Ştefan Bănulescu | August 18, 2008
Critic: Paul Cernat
Translated by: Kevin McCarthy, Jean Harris

 

Ştefan Bǎnulescu stands among the most distinguished Romanian writers of the post-war period. No writer of his generation has managed to stand the test of time so well. His concentrated, enigmatic work rises in a seemingly inexhaustible architecture of story-telling. To attempt a perspective, Bǎnulescu’s fabulous, relativist, and speculative tendencies combine with meta-fictional elements that he inserts with secret irony, and they align him, more-or-less, with Borges and Ernst Junger.
Bănulescu lived most of his life under communism. He was the eighth child of a peasant family from Fǎcǎieni, a village of the plain in Ialomiţa County. Quite a few sources report him to have been born in 1929 although Bǎnulescu maintained a certain mystery about the date. At any rate, he was born in a democratic state whose economy was on the rise while the United States’ was collapsing into depression. Having graduated from the Romanian-Latin section of a high-school in Cǎlǎraşi, Bǎnulescu attended classes, first at the Law Faculty in the 1940s then at the Faculty of Letters, just as the Soviet-inspired Communist dictatorship consolidated its power.

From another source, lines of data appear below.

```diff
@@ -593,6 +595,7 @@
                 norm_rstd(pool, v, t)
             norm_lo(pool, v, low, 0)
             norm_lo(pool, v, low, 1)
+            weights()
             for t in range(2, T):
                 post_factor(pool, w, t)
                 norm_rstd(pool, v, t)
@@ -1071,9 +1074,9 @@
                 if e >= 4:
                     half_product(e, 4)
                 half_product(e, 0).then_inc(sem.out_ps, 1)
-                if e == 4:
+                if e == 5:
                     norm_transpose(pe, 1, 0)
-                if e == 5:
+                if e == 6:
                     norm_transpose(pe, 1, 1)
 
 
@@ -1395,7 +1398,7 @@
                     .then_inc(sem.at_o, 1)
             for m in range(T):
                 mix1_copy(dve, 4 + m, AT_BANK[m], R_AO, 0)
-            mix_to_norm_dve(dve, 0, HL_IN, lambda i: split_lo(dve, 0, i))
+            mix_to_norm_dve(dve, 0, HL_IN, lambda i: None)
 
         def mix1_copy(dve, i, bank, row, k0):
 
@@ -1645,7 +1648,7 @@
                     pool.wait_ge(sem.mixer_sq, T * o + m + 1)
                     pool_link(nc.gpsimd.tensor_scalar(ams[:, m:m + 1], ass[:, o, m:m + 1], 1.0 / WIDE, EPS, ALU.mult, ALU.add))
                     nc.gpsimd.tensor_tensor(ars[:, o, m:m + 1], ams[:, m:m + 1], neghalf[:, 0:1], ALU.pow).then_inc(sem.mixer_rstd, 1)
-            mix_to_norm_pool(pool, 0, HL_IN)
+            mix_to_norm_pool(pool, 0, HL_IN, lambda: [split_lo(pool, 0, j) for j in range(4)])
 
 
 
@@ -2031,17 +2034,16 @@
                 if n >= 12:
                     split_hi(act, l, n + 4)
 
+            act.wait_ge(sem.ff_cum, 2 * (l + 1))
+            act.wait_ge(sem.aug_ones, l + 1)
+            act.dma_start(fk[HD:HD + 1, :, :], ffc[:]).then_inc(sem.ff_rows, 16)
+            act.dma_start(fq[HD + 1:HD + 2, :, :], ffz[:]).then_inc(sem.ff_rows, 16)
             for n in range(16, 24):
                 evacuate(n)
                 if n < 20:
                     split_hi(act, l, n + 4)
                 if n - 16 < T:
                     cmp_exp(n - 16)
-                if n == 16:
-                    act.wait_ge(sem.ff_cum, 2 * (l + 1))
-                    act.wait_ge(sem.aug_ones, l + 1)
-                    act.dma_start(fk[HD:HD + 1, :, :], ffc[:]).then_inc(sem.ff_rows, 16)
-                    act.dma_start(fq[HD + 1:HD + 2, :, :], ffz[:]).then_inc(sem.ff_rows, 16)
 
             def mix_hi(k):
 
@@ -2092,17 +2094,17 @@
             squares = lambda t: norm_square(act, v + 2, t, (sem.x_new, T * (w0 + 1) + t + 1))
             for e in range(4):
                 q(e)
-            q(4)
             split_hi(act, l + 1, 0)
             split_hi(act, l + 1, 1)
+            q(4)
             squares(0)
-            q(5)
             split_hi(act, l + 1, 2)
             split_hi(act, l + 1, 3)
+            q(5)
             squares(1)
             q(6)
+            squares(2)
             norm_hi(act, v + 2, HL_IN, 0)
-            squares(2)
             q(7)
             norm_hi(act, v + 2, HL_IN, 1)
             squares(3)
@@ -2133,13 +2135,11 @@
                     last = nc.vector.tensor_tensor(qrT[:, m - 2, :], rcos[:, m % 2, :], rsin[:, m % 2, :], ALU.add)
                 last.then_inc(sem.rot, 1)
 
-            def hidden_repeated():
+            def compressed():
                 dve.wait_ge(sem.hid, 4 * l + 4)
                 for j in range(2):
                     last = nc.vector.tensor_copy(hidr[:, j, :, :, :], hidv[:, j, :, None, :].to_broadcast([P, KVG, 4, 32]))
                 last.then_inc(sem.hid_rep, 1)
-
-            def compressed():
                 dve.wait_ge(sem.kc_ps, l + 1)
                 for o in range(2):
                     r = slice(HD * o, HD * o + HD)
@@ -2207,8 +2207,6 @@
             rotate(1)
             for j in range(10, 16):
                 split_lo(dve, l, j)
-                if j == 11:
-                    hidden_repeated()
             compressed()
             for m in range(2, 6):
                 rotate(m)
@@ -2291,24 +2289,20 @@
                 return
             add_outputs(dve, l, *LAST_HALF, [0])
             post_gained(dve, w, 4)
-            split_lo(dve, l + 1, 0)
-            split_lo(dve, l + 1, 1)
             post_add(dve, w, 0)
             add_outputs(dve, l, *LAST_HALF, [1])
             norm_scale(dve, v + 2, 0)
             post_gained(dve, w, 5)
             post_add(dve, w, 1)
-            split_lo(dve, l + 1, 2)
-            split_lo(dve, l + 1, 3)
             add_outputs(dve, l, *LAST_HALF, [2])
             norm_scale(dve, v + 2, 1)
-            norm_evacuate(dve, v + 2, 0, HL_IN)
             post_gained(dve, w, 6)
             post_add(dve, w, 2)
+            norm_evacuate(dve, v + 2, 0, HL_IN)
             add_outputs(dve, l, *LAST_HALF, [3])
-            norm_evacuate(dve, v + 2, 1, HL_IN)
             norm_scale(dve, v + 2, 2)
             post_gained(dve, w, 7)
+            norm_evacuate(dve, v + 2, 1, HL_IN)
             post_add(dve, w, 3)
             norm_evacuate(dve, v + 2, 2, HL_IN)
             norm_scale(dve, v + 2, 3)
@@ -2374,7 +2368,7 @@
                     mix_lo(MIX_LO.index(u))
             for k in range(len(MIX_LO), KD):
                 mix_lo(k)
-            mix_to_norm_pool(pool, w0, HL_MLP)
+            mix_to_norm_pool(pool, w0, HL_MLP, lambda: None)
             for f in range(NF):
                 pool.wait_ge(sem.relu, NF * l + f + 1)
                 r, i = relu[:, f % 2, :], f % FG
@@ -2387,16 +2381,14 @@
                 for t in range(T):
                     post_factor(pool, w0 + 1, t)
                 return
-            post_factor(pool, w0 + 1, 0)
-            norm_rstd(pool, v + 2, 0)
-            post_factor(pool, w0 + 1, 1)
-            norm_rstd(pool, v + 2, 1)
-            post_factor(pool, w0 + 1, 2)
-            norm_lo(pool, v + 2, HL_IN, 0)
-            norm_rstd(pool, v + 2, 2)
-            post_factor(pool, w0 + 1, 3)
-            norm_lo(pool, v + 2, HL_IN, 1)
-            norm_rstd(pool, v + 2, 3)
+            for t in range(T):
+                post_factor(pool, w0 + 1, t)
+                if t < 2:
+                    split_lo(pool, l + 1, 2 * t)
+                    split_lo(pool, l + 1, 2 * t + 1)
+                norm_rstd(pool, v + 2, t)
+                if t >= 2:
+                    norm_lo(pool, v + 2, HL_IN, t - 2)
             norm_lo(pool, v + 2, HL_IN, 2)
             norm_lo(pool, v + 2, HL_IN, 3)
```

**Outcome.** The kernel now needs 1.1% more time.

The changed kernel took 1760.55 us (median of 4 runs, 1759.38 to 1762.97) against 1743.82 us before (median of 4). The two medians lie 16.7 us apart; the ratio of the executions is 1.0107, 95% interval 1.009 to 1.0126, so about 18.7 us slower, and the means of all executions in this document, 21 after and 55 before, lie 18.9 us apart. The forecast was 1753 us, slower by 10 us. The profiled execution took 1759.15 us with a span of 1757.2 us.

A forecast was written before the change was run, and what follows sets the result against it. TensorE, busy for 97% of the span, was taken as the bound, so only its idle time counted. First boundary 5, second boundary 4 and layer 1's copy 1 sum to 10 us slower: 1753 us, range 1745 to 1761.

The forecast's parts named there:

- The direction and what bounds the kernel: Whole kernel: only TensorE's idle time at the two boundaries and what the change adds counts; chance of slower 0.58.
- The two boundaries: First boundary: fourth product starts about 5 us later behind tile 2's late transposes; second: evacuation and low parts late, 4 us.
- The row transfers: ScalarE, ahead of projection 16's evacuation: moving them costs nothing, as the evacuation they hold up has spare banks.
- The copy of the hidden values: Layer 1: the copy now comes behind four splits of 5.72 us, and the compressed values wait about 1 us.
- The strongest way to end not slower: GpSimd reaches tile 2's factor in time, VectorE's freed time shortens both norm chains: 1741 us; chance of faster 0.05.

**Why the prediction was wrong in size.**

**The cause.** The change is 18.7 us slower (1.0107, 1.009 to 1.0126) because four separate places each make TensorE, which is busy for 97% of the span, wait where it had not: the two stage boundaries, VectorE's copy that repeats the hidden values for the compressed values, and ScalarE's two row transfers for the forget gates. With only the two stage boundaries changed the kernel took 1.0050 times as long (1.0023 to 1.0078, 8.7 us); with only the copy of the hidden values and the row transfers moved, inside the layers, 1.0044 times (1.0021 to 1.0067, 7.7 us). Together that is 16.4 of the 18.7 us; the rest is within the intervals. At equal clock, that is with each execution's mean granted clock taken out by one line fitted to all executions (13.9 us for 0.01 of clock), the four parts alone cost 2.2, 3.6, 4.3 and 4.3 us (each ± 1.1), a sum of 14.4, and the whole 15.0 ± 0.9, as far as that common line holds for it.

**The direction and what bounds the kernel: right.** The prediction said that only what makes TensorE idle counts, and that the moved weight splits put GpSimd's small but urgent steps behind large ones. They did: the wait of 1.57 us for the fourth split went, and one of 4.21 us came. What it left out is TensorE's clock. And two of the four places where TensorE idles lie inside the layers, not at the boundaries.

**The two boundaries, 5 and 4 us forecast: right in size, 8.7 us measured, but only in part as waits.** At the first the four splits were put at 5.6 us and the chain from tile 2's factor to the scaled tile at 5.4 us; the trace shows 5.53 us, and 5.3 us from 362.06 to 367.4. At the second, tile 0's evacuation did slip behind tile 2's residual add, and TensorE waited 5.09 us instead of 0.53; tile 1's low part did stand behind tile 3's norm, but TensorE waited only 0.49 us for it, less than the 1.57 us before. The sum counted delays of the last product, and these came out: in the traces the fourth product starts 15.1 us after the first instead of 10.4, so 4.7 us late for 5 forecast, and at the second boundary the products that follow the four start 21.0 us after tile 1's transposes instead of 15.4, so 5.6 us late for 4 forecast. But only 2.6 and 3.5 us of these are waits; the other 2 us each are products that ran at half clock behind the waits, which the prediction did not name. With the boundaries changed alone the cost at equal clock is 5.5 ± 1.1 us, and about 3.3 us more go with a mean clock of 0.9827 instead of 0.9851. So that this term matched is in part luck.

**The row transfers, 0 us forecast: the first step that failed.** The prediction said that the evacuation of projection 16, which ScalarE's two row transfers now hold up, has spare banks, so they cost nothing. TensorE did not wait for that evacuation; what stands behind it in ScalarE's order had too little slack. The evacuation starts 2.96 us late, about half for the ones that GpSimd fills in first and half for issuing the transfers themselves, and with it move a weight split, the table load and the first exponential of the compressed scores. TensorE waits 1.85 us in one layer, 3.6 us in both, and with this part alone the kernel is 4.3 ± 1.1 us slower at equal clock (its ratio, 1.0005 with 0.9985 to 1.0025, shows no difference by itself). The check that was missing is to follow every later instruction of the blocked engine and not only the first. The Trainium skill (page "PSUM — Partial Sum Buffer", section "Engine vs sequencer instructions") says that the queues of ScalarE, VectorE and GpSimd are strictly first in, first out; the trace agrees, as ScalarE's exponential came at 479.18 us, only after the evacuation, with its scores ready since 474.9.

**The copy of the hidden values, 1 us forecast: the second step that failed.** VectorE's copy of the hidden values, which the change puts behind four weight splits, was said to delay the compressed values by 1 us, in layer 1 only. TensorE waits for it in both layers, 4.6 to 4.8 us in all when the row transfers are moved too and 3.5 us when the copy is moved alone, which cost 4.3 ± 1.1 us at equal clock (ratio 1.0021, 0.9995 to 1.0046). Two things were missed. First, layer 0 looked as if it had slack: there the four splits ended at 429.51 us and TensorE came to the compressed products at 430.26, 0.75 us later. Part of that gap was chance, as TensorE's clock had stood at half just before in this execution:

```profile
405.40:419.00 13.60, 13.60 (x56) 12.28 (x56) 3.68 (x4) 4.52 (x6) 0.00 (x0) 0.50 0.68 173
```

Although he had published before1, Bănulescu is generally considered to have made his real literary debut in 1965 with Iarna bǎrbaţilor (literally “The Winter of the Men,” but better in English as Men in Winter). Later translated (with more or less success) into English, German, French, Spanish, Russian, Serbo-Croat, Czech and Hungarian, the book contained pieces that had appeared in Gazeta literarǎ (Literary Gazette) and Luceafǎrul (Lucifer) between 1963 and 1964. These would undergo a series of authorial revisions before appearing in the definitive edition of 1979. The collection earned Bănulescu the Writers’ Union Prize for Fiction, and he was immediately enthroned as a leading literary exponent during the post-Stalinist thaw. After a series of scholarships at foreign universities (Urbino, Iowa, and later, Berlin) that allowed him to travel abroad, Bănulescu became the vice-president of the Writers’ Union and, for a brief period (1968-1971), the chief editor of Luceafǎrul, a span that coincided with the most open period in the history of Romanian communism. Following the appearance of Cartea de la Metopolis / Book of the Metropolis, the first and only volume of a projected four volume series collectively title Cartea Milionarului / Book of the Millionaire (or The Millionaire’s Book), Banulescu, came down with a serious eye disease – like Borges – and entered a period of decline. He did, however, manage to publish short stories, memoirs and fragments of Cartea Dicomesiei, the second volume of the Cartea Milionarului series.A made-up place name,Dicomesiei is about as translatable as Yoknapatawpha County—but more about Yoknapatawpha later. Elegii la sfîrşit de secol (Elegies at the End of the Century), which appeared in 1997, mixes fiction with autobiographical essay along the lines inaugurated in Drum în cîmpie / The Road through the Plain and continued in Scrisori din provincia de Sud-Est / Letters from the South-East Province.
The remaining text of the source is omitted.